*** Opening SUPPLIED RECORDS ***

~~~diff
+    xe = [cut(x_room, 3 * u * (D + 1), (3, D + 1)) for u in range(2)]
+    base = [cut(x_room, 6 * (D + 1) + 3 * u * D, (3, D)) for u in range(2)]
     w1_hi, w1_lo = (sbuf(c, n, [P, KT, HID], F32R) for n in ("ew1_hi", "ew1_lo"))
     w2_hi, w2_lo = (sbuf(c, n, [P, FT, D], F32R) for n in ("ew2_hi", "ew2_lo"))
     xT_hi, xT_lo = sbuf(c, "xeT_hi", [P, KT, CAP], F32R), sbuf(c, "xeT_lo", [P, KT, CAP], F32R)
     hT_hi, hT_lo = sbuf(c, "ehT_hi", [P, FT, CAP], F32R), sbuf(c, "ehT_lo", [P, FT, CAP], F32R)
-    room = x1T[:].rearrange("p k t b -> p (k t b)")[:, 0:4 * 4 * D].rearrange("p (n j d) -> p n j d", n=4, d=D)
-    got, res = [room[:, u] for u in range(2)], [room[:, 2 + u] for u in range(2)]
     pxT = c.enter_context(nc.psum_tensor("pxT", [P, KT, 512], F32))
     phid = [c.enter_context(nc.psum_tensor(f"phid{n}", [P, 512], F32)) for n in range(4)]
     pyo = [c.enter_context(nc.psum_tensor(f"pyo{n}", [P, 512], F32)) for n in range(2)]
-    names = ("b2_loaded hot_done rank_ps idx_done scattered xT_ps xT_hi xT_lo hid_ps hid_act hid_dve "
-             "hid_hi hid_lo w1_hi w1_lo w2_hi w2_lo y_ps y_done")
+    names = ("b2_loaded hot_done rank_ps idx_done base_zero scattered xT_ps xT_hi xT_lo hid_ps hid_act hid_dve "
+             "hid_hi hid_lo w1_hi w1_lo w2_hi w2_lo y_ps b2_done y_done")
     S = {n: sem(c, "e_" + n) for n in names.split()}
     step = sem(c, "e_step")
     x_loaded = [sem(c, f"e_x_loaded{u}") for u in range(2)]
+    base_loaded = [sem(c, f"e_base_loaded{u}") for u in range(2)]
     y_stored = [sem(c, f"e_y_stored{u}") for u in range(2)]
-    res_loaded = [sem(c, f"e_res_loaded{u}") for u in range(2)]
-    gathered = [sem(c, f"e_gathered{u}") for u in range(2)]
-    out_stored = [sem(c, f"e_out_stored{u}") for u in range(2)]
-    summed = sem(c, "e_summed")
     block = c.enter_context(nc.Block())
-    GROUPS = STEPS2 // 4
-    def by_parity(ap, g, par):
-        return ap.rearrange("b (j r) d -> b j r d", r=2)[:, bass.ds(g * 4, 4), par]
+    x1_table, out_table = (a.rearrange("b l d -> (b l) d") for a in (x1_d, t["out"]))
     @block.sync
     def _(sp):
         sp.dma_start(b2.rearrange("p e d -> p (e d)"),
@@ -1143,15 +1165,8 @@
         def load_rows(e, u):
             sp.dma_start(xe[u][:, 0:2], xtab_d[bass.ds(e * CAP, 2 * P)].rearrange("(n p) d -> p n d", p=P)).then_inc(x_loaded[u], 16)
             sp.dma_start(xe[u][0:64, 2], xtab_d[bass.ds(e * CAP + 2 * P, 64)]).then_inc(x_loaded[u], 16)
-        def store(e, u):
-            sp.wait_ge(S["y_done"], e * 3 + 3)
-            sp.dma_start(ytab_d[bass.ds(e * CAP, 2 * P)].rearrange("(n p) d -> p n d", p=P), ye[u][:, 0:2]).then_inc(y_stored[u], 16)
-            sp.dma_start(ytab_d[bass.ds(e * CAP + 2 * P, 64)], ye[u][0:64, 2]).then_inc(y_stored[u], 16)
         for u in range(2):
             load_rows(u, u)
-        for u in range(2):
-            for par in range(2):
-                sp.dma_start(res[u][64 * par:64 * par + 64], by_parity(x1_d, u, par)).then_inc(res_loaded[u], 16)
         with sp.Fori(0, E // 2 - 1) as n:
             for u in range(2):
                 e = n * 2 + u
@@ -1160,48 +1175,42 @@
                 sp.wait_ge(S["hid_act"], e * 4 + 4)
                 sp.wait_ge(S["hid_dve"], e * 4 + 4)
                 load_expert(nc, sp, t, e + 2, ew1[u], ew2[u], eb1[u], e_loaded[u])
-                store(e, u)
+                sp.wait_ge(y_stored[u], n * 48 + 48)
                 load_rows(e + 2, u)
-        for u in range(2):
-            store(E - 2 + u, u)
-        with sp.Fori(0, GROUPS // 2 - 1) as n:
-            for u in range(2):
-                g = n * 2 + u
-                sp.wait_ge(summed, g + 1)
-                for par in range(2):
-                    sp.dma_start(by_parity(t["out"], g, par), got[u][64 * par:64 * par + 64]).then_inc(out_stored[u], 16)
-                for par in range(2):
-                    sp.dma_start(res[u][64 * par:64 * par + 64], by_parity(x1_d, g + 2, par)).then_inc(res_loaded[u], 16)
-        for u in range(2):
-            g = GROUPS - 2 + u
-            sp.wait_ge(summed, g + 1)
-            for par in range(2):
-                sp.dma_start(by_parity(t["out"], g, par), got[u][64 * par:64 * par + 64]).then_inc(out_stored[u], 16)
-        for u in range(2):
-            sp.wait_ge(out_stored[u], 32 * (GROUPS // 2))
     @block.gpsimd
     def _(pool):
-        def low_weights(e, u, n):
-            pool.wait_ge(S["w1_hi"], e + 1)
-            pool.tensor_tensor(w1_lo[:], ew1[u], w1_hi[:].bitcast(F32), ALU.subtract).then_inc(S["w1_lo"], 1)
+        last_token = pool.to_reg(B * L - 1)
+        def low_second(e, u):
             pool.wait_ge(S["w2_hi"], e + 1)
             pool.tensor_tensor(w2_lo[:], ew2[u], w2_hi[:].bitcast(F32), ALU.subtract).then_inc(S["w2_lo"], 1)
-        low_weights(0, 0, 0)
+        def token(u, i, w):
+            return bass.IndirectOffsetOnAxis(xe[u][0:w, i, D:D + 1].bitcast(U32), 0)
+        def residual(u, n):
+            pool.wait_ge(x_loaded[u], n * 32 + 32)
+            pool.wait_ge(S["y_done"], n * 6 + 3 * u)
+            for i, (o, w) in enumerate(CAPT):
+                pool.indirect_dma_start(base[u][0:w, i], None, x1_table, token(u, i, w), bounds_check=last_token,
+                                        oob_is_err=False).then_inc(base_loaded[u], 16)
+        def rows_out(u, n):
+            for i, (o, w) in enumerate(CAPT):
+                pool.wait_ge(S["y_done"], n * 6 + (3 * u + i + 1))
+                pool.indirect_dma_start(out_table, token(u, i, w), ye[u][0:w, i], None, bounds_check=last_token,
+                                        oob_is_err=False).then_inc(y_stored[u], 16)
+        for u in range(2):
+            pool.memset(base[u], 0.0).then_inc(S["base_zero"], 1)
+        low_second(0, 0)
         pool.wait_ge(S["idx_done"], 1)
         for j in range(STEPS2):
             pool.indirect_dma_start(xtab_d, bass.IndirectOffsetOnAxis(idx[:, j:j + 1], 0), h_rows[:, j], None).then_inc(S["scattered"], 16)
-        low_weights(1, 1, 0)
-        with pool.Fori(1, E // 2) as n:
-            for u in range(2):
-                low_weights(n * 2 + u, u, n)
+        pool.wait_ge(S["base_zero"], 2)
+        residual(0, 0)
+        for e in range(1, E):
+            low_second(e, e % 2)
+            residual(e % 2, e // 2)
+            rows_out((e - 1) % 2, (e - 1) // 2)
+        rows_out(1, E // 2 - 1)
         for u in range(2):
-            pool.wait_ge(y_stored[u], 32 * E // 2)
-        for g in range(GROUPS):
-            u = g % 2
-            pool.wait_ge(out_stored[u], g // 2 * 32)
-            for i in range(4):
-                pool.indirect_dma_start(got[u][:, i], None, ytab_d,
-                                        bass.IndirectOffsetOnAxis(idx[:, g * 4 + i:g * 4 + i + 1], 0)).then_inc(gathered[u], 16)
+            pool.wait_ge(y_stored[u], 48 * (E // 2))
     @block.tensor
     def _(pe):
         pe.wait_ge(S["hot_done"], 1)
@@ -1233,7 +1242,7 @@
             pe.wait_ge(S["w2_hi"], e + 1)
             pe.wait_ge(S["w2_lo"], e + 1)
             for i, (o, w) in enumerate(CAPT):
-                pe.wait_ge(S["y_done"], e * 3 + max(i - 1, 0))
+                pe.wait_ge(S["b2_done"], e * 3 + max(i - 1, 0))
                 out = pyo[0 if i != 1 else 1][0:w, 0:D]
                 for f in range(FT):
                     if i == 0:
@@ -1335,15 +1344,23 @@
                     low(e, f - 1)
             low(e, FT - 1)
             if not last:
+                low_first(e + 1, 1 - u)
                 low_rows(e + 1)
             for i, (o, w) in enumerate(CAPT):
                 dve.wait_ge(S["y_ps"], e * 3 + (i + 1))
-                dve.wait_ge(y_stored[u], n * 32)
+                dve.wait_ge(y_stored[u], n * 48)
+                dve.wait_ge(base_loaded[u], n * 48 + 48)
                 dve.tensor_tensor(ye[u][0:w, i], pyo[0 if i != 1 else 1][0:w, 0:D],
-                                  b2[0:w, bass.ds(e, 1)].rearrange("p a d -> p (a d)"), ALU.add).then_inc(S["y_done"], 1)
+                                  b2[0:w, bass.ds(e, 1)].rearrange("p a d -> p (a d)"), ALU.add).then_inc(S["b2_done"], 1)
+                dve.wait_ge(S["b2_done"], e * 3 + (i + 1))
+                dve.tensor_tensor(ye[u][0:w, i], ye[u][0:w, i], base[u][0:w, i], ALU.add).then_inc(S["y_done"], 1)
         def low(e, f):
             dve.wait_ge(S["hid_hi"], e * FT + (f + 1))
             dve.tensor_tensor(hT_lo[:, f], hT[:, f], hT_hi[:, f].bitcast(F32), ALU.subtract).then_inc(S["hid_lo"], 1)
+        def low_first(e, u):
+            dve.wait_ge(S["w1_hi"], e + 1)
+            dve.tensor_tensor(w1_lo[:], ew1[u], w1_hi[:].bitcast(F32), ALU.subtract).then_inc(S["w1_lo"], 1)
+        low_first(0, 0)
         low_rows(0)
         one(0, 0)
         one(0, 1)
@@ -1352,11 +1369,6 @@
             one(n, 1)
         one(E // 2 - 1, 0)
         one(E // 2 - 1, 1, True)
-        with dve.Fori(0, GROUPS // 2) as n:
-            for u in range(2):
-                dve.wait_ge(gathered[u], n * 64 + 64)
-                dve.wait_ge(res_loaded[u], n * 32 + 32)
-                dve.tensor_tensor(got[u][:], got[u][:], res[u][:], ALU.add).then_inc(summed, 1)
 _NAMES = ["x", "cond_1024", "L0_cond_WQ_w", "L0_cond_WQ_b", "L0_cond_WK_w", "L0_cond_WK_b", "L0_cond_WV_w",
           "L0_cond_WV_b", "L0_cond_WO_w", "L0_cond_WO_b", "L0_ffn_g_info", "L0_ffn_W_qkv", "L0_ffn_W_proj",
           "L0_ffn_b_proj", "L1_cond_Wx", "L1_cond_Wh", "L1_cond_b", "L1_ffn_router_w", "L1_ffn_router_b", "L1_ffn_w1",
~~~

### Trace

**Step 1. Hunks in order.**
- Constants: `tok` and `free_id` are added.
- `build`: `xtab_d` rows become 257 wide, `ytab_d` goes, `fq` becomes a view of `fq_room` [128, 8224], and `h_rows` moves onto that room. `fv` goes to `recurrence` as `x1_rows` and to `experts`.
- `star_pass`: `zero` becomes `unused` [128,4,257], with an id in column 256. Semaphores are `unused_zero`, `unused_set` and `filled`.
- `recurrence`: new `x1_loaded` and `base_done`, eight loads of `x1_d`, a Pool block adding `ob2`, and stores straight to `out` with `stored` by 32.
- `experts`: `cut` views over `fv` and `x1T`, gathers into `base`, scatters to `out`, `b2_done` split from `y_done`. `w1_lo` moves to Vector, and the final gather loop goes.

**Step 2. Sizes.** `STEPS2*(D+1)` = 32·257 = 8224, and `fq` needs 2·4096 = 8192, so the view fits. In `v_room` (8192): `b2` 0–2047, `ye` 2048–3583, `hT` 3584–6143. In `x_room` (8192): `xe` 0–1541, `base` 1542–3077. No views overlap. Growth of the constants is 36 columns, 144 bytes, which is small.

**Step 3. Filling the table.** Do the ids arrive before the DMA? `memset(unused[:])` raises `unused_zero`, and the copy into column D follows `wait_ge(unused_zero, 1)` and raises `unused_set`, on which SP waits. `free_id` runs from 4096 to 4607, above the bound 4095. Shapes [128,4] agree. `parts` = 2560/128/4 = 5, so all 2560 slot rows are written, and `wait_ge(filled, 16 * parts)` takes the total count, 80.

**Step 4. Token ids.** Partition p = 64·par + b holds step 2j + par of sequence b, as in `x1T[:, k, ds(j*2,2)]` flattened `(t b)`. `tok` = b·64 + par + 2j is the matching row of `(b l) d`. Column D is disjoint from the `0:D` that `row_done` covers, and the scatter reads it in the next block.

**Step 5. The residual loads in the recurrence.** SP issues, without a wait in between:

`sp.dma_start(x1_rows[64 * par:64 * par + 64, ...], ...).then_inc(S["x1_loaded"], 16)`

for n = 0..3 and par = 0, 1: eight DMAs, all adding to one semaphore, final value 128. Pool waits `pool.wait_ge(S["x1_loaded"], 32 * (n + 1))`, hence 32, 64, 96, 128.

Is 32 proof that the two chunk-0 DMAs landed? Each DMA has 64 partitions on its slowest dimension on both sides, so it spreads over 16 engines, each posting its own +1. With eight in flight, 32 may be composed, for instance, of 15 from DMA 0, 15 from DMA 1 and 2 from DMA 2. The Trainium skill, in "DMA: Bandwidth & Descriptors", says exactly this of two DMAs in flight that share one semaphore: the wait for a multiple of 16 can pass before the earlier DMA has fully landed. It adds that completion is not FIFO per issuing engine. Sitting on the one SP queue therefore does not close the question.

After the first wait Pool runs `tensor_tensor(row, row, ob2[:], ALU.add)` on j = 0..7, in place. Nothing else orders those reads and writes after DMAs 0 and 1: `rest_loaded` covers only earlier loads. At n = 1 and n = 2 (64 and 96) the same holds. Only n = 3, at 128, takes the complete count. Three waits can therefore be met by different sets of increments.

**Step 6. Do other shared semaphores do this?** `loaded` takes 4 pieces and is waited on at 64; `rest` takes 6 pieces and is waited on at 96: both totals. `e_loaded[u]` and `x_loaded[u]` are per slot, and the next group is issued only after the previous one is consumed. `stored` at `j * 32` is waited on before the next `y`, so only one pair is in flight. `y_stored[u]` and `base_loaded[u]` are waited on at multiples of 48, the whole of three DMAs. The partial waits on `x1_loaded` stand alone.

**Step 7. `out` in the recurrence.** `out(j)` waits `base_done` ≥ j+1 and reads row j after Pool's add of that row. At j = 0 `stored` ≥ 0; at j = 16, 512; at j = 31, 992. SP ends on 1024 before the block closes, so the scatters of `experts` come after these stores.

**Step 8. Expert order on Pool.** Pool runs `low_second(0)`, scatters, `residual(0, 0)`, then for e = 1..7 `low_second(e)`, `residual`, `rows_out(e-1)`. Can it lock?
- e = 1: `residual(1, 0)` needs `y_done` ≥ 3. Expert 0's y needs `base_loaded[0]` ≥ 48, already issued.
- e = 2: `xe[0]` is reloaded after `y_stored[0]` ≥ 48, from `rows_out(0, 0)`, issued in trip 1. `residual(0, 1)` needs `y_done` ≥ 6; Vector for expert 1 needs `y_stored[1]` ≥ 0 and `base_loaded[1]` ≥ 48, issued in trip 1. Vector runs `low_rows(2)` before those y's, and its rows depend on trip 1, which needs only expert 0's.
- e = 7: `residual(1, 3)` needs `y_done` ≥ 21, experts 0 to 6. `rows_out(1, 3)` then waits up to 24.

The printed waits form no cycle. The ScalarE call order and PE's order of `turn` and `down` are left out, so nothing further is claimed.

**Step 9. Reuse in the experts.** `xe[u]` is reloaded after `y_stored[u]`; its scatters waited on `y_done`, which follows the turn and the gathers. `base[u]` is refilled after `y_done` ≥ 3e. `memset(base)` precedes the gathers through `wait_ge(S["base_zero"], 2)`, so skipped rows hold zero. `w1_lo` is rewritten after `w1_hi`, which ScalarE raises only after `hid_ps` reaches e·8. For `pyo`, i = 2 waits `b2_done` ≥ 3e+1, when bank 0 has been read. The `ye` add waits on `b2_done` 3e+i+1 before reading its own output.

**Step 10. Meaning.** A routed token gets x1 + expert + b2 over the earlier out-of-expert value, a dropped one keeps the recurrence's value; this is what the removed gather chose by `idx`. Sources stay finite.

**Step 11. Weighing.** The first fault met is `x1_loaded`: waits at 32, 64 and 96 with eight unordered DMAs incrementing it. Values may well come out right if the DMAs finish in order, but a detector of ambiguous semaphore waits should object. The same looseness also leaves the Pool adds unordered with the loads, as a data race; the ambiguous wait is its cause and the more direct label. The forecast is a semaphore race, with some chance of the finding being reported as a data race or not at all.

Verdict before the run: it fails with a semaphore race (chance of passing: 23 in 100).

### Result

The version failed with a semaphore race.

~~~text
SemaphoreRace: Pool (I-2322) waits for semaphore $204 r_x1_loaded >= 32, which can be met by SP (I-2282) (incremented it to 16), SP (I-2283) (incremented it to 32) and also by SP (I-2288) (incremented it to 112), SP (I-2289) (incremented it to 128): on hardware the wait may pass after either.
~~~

*** Closing SUPPLIED RECORDS ***

EXERCISE
From the records above, print only the lines between the one holding "Can it lock?" and the one holding "48, already issued.", inclusive, exactly as they stand.

WRITTEN RESPONSE
**Step 8. Expert order on Pool.** Pool runs `low_second(0)`, scatters, `residual(0, 0)`, then for e = 1..7 `low_second(e)`, `residual`, `rows_out(e-1)`. Can it lock?
- e = 1: `residual(1, 0)` needs `y_done` ≥ 3. Expert 0's y needs `base_loaded[0]` ≥ 48, already issued.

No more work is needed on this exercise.